Eosinophils are on the NIH Consensus Group's list of candidate biomarkers for the diagnosis of cGVHD [10]. Our findings strongly suggest that eosinophils are activated in cGVHD, since we show that patients with cGVHD have higher levels of the eosinophilic activation markers CD9 and CD69 [38,39] than patients without GVHD. The ligand for CD9 is as yet unidentified, although cross-linking of this molecule prolongs eosinophil survival in vitro [38]. The life-span of eosinophils is normally a few days, but it can be extended to several months when the cells take part in inflammatory reactions [40]. An appealing notion in the context of GVHD is that CD9 endows eosinophils with anti-inflammatory properties, as has been shown for macrophages [41].

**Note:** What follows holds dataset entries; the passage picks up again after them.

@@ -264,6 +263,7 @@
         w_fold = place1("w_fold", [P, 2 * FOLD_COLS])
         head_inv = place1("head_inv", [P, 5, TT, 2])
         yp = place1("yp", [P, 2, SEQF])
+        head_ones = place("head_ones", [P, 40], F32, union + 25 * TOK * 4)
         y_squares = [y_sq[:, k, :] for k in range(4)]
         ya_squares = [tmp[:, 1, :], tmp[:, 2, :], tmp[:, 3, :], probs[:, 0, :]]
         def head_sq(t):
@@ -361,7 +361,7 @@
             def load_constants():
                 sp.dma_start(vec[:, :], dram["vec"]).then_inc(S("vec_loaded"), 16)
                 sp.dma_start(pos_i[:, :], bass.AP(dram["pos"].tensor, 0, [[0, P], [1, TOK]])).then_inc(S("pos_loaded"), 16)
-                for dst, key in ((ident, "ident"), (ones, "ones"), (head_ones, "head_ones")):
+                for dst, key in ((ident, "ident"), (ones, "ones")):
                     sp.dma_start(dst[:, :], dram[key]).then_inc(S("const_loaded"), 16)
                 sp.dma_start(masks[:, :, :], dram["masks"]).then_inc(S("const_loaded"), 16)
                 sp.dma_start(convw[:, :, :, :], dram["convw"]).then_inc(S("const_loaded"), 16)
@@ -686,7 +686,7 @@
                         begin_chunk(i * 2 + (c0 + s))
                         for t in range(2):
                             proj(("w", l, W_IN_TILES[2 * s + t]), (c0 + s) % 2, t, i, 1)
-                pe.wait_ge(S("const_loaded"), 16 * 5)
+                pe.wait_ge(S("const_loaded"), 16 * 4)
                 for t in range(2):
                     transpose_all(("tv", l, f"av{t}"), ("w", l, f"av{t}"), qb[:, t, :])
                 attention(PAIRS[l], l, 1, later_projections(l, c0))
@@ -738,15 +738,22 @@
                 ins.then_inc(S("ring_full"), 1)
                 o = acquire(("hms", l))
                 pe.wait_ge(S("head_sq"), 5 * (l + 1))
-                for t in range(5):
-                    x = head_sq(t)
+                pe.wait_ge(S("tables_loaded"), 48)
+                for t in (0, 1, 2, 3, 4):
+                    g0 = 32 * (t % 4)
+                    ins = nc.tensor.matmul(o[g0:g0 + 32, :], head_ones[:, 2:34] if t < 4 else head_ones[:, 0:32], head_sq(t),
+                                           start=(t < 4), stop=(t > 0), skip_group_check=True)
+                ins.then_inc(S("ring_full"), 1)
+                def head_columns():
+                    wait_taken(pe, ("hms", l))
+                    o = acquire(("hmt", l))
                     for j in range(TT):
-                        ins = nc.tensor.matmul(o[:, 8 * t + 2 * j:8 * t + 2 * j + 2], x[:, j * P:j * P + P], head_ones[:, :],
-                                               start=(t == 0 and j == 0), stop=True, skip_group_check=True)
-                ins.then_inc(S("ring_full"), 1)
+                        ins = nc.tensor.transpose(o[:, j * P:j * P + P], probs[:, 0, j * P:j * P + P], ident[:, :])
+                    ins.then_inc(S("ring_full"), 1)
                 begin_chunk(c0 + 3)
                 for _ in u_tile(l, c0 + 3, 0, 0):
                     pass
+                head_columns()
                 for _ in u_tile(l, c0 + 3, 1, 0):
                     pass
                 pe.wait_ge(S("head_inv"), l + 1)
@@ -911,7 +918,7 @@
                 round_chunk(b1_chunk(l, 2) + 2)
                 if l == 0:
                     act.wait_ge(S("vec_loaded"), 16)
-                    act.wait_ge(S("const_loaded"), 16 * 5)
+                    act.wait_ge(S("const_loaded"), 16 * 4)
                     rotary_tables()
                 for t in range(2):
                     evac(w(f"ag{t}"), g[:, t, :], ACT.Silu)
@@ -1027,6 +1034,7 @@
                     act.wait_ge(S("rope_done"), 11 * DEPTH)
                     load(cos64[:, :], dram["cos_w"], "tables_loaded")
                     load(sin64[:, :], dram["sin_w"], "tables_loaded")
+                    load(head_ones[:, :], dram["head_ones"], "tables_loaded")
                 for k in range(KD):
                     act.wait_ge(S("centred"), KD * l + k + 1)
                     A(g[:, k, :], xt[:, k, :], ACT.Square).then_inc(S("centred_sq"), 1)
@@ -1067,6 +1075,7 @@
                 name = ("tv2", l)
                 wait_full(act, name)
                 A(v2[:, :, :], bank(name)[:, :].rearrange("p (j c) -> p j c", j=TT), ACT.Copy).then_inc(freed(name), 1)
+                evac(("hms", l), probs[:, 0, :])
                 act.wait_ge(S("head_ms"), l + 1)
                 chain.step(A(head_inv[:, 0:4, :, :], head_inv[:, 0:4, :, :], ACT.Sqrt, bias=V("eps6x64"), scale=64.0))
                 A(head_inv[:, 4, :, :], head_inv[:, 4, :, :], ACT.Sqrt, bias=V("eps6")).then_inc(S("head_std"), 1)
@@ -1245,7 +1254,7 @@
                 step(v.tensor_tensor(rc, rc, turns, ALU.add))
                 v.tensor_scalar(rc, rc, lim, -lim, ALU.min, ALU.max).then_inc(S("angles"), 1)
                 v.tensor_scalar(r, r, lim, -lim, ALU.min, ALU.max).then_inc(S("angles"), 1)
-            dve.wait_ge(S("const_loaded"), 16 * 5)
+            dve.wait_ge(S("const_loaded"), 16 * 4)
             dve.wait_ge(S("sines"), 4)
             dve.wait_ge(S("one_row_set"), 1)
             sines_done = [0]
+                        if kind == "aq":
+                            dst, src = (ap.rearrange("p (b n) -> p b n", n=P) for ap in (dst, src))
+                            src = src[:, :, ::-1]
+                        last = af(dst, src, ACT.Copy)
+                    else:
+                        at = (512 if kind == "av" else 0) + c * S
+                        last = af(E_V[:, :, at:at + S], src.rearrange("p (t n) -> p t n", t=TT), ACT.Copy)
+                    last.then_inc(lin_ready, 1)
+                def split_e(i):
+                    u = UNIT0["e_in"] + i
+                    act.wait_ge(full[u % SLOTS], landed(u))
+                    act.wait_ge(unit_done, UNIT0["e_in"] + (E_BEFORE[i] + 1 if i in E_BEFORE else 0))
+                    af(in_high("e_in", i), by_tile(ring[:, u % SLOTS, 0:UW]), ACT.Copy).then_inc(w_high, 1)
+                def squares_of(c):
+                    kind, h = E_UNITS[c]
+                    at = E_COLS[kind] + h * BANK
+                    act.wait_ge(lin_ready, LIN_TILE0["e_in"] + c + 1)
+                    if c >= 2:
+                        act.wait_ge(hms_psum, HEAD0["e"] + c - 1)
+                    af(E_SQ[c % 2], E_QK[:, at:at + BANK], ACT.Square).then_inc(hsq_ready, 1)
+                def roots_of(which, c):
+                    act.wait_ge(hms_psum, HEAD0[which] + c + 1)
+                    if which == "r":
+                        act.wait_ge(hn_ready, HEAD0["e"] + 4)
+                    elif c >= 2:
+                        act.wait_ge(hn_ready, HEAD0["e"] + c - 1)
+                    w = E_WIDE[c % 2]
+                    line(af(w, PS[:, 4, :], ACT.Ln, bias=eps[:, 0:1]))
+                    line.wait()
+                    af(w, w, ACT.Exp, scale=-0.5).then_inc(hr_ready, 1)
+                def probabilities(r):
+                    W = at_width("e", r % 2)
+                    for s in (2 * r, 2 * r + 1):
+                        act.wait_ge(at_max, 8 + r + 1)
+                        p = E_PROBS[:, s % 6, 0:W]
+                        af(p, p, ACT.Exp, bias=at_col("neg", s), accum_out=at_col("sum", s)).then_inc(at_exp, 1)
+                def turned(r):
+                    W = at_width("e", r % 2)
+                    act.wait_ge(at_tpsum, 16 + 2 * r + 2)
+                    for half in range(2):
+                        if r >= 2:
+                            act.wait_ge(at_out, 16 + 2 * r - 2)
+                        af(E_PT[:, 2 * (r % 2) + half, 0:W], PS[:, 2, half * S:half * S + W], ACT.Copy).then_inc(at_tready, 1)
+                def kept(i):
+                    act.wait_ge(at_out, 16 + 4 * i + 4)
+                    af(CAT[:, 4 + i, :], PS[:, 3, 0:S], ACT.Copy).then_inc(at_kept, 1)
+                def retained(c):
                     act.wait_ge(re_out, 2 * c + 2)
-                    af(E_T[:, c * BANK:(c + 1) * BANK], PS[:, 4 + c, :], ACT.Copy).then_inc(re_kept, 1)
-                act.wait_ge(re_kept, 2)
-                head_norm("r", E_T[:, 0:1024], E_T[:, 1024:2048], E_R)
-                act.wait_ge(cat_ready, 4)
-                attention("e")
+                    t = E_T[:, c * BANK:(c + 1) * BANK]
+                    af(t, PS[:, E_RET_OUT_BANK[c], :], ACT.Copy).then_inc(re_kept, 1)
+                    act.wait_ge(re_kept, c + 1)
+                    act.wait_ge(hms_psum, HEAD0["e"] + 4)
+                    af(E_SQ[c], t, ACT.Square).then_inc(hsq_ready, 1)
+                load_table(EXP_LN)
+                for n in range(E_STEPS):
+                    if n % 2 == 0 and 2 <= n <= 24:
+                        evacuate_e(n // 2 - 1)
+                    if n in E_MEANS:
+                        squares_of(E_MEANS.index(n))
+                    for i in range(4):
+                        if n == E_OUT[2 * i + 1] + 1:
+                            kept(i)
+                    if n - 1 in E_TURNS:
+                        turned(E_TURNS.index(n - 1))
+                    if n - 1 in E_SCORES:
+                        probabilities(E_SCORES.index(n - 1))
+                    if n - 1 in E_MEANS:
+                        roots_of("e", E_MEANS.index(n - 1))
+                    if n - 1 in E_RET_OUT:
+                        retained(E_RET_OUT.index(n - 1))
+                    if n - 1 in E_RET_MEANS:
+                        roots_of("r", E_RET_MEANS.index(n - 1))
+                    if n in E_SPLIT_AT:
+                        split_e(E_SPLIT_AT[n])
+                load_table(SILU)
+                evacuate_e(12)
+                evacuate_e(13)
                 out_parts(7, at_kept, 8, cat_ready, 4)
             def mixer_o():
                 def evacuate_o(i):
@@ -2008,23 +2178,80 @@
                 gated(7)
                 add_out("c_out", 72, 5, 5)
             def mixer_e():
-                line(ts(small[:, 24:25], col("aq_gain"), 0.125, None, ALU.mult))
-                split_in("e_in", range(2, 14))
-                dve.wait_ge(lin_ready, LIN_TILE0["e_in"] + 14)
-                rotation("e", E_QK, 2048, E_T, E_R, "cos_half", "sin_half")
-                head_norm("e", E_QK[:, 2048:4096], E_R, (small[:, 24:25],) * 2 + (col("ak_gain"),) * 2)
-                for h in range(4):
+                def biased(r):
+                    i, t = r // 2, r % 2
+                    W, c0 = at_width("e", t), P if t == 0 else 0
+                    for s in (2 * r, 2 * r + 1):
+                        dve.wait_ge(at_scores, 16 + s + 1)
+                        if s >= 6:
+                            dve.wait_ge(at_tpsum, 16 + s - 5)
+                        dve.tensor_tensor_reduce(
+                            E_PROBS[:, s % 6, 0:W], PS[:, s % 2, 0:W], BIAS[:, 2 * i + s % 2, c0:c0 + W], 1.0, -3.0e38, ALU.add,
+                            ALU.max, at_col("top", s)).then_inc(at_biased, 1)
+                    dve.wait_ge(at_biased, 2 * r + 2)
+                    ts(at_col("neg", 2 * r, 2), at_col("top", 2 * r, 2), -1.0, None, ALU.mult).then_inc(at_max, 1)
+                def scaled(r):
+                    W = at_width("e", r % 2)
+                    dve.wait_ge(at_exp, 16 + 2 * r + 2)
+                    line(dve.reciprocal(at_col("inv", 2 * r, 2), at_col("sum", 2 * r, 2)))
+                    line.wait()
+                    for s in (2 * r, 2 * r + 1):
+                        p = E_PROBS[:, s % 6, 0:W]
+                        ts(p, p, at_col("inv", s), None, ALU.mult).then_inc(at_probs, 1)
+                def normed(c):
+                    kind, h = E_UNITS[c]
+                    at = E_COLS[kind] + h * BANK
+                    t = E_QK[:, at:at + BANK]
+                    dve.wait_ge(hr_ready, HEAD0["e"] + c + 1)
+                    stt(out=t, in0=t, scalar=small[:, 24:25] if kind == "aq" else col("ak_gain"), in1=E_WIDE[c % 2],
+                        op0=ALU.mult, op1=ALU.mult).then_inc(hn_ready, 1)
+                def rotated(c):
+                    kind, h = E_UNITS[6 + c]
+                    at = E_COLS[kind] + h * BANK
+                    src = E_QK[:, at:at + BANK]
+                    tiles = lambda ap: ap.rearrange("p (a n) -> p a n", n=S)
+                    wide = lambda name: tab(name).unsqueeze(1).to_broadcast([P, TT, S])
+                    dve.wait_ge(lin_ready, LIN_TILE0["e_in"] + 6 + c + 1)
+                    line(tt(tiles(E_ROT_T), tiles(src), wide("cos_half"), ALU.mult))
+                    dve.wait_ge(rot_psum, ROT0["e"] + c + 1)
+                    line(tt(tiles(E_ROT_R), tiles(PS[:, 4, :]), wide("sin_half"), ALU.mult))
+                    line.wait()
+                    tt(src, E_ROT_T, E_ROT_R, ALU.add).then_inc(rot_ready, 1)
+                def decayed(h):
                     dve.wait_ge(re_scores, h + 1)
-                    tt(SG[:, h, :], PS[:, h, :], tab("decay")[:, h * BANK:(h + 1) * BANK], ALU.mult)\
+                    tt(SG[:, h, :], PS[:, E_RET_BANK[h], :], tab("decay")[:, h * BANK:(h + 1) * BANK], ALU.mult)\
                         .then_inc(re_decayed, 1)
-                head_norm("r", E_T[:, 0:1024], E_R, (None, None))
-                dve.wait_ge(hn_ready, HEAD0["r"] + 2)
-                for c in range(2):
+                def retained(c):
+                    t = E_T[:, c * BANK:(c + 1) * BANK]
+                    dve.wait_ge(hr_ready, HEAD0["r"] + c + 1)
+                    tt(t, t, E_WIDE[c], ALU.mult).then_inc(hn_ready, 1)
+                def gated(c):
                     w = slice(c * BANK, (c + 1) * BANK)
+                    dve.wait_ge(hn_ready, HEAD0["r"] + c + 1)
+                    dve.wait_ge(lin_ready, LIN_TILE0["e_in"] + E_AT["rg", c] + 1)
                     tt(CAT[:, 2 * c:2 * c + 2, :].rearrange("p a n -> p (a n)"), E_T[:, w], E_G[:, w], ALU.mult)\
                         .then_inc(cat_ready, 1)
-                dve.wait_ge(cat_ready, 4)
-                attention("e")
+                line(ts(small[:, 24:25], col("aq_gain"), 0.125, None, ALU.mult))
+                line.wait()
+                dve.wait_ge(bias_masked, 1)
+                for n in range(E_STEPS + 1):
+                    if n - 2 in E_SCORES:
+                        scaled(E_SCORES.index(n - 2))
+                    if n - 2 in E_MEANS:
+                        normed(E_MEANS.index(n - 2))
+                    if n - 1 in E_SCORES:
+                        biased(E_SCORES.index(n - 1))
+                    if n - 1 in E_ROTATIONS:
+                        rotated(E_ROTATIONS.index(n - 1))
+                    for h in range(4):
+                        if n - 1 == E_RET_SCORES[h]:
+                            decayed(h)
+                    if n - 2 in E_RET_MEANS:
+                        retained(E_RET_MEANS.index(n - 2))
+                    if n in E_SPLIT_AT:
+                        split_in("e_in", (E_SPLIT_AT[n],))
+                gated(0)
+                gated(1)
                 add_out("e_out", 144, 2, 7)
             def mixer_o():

The eosinophils from patients with chronic GVHD also had increased levels of CD11c and CD18, which together form the “most enigmatic” of the integrin heterodimers expressed by eosinophils [42]. CD11c binds to proteolytically degraded fibrinogen [43], which may fit with the ability of eosinophils to repair damaged tissues [44]. Alternatively, eosinophilic CD11c expression may dampen allogeneic T-cell responses, as has been shown for dendritic cells in vitro [45]. The levels of two chemoattractant receptors, CRTH2 and formyl peptide receptor-2, were increased on the eosinophils of the patients with cGVHD. CRTH2 mobilizes eosinophils from the bone marrow to the circulation, and supports the migration of eosinophils toward prostaglandin D2 and its metabolites [46]. Formyl peptide receptors bind the formyl peptides released by damaged mitochondria and may thus guide leukocytes to sites of sterile systemic inflammation [47], of which GVHD is an example.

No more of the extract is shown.